Pakistan’s Central Bank Intervenes Heavily in Forex Market, Purchasing Record $4.2 Billion, Keeping Rupee Stable at Rs278 Against Dollar

Karachi ( NNP ) The central bank has purchased a record of more than 4.2 billion dollars from the market so far during the current fiscal year, which is half of the country’s official foreign exchange reserves and the International Monetary Fund. The outflows are much larger than the size of the package. While the central bank’s intervention has kept foreign exchange reserves stable at $8 billion despite heavy debt repayments, it has helped keep the rupee’s value as low as Rs278 against the dollar. Played an important role.

According to analysts, in the absence of these interventions, the value should have been less than 250 rupees against the dollar. The central bank refrains from answering questions about buying and selling of foreign currency.

It concealed massive intervention in the interbank market involving transactions of more than 1.1 trillion rupees to buy at least $4.2 billion.

It is rare that central bank purchases exceed the size of the $3 billion IMF program. Part of the reason for going into the IMF program was to obtain additional loans and increase reserves. The country has received foreign loans of $9.7 billion, which was insufficient to meet foreign debt repayments and cover the current account deficit.

Ashfaq Yusuf Tola, a chartered accountant and former chairman of the Revenue and Resource Mobilization Commission, said that due to the central bank’s purchases, the value of the rupee fell by 40 to 45 rupees against the dollar, adding at least 5 percent to inflation. He said that it is in the interest of the government to bring the real parity of the rupee to the dollar to Rs 235 by ending market intervention.

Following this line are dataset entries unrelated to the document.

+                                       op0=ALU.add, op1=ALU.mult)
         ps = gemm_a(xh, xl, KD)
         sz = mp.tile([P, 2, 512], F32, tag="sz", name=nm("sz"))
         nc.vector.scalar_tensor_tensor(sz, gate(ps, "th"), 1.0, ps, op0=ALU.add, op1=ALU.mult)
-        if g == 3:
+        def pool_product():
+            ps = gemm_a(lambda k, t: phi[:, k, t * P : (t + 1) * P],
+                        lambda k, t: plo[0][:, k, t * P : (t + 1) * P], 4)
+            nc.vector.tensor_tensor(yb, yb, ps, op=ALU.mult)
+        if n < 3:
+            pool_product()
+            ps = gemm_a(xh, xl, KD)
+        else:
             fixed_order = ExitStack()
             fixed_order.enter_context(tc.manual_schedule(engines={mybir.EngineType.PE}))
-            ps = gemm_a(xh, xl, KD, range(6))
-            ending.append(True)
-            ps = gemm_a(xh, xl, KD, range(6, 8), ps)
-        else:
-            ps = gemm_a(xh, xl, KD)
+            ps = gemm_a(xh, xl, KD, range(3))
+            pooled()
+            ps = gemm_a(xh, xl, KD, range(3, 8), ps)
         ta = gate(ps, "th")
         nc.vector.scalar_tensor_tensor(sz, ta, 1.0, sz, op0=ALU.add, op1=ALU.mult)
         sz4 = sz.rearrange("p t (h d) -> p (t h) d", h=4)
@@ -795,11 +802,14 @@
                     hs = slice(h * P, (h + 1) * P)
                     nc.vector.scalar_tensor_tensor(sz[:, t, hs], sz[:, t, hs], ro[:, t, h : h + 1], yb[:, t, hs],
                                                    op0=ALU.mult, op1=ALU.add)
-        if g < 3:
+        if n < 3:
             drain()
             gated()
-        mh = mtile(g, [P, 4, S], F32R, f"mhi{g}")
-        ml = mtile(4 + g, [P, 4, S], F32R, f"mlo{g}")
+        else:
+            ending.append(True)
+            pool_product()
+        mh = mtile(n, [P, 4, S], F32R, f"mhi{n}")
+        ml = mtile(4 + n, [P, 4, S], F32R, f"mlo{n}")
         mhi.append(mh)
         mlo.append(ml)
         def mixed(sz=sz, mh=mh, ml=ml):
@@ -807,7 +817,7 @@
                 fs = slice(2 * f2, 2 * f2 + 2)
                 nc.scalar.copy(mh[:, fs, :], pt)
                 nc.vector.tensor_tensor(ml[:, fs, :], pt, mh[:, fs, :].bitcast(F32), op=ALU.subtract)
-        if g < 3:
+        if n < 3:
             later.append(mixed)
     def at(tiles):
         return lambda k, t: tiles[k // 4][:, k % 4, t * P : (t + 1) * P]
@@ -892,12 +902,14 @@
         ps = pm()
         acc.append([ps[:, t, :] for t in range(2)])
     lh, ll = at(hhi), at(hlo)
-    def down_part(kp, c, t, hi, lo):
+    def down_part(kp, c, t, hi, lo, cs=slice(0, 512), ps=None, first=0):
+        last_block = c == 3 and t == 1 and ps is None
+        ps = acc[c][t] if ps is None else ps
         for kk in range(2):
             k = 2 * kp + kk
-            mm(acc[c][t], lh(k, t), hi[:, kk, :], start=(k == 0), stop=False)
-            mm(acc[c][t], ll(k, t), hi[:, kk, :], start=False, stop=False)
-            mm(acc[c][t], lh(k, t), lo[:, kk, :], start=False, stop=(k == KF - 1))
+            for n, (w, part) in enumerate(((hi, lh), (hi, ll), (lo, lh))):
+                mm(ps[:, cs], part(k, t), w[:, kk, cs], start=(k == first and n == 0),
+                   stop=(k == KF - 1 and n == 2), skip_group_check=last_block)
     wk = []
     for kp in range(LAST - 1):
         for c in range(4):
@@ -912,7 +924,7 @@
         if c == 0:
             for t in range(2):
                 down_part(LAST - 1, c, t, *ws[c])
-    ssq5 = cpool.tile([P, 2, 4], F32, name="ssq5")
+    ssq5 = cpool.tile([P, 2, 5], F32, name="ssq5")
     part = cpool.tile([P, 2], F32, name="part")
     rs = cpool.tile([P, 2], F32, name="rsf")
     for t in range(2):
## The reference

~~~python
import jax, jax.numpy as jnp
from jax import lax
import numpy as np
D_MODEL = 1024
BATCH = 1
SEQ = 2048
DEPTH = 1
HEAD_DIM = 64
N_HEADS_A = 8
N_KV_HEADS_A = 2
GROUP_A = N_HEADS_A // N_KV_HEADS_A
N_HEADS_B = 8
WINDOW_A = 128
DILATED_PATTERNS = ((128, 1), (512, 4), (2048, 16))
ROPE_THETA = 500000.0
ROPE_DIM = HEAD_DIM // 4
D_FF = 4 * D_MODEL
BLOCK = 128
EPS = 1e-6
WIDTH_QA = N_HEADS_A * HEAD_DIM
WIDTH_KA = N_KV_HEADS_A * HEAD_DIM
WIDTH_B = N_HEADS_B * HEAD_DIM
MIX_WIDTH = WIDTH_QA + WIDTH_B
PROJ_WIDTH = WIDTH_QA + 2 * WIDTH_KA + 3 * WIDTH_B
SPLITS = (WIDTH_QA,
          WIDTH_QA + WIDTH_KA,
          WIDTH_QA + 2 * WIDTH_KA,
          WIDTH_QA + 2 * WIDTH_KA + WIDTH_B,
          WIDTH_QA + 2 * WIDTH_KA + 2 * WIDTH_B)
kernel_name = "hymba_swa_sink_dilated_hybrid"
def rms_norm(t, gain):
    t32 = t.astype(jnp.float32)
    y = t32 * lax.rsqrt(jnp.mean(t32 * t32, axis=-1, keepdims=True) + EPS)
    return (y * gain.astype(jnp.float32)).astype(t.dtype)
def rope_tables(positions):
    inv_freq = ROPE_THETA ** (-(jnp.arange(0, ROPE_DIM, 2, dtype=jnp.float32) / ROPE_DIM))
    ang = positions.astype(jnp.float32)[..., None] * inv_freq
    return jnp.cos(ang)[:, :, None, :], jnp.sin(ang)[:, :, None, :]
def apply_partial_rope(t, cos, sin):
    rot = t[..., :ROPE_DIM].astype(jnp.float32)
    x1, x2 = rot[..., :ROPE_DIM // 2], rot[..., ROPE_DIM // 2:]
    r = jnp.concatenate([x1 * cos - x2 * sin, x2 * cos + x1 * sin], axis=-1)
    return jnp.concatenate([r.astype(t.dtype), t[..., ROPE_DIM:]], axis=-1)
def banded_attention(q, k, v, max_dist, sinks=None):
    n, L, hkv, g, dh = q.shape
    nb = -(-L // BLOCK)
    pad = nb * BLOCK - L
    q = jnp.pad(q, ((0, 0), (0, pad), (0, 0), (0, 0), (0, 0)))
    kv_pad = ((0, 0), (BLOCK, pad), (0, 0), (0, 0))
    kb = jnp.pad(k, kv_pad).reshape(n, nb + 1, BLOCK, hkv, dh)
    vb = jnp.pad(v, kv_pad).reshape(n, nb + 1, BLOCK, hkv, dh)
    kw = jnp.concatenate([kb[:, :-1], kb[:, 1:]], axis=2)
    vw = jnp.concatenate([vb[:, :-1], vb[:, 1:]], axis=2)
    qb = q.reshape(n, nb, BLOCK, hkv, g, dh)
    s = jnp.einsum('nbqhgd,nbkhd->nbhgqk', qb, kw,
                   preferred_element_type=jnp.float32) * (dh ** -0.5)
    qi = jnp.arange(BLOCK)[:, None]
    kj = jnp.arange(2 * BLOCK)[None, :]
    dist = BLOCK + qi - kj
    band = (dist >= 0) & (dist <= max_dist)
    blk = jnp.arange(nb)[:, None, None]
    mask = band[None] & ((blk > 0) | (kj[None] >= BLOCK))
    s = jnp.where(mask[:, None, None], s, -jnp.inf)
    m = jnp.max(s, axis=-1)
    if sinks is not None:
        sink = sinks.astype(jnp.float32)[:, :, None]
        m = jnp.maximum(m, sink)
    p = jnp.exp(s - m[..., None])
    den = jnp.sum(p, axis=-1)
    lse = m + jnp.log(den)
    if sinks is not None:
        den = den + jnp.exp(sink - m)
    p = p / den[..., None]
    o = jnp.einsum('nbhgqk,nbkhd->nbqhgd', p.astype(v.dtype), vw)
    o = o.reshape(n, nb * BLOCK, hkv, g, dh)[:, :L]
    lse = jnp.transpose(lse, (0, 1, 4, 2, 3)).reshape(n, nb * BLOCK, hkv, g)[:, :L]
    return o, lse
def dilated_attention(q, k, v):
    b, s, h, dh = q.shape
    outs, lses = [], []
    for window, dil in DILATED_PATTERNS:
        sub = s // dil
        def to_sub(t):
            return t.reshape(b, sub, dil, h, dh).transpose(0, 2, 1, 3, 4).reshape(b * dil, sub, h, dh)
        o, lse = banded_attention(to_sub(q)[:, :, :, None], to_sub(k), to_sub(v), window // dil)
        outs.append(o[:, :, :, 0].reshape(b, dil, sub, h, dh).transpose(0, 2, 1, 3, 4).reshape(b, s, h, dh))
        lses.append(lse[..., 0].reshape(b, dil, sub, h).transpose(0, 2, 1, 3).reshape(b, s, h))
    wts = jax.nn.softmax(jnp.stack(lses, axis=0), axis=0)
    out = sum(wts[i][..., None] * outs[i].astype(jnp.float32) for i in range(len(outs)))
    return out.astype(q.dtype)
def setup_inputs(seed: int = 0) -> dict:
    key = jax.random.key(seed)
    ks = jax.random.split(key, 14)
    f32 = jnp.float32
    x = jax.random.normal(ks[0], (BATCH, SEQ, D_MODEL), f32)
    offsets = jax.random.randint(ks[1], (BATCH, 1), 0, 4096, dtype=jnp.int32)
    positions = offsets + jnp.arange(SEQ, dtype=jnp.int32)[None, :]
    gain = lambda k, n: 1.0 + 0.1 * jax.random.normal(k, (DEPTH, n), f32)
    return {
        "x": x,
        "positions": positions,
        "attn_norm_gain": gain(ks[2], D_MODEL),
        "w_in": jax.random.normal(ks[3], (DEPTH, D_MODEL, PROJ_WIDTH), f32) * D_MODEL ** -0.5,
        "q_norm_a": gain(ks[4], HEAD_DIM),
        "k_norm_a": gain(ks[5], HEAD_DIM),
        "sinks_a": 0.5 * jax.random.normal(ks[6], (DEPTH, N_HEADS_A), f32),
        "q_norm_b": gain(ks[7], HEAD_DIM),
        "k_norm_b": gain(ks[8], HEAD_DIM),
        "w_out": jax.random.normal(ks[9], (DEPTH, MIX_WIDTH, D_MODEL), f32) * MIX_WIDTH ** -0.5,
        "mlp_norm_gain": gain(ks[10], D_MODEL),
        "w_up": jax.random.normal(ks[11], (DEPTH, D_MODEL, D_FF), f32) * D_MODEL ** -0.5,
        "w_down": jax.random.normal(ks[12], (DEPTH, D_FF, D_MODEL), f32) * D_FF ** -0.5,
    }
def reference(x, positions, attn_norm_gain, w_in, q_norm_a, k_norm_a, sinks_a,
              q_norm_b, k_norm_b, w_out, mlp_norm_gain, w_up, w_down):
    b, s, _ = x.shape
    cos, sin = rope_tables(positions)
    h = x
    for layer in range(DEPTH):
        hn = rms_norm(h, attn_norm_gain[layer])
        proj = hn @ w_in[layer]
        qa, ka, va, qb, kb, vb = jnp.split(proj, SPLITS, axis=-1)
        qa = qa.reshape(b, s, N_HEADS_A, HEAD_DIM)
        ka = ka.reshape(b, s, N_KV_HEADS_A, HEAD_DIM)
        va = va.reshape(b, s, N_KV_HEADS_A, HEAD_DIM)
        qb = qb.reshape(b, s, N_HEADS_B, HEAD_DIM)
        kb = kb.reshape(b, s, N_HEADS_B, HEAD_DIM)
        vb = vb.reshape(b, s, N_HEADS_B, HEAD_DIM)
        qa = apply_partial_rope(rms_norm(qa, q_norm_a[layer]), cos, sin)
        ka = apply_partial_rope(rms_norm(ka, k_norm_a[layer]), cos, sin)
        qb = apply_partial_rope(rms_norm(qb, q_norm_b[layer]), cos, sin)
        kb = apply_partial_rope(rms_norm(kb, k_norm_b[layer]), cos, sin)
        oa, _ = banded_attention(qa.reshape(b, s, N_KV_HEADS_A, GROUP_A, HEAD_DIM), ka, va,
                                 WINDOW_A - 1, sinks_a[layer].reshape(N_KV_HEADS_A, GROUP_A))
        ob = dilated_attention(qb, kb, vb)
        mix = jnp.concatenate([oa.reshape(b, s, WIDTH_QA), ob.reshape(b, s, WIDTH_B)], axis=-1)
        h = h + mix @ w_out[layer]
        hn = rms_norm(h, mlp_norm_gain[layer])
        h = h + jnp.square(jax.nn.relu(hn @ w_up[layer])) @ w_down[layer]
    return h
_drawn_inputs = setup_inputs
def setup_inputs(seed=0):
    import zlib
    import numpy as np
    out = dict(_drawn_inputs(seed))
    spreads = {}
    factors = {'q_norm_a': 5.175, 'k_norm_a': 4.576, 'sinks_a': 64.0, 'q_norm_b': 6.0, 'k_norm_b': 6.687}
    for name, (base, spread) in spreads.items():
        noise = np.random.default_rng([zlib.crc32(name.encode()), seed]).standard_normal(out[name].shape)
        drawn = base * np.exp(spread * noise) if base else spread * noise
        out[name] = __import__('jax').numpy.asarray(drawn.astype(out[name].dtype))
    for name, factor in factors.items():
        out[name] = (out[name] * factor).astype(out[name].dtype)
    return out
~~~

A 5% reduction in the inflation rate will also help to reduce the interest rate, but the counter argument of the authorities is that if the central bank had not bought dollars, the foreign exchange reserves would have decreased to 3.5 billion dollars, which There would have been more inflation. Ashfaq Tola said that the depreciation of the rupee to Rs 278 means exporters are getting Rs 35 to Rs 45 more for every dollar of their export earnings.

Pakistan is again seeking a new IMF program of at least $6 billion, and central bank purchases in less than 10 months are equivalent to 70 percent of the three-year program volume. One reason was the failure of the finance ministry to ensure the inflow of $6 billion due to Eurobonds and foreign trade loans.

According to data released by the Economic Affairs Division and the Central Bank, Pakistan received foreign loans of $9.7 billion during the first nine months of the fiscal year, which is slightly more than 50 percent of the annual budget estimate. According to the Real Effective Exchange Rate (REER), which is a measure of a currency’s value against a weighted average of several foreign currencies, it increased to 104.07 in March 2024, indicating a depreciation of the rupee. Didn’t happen.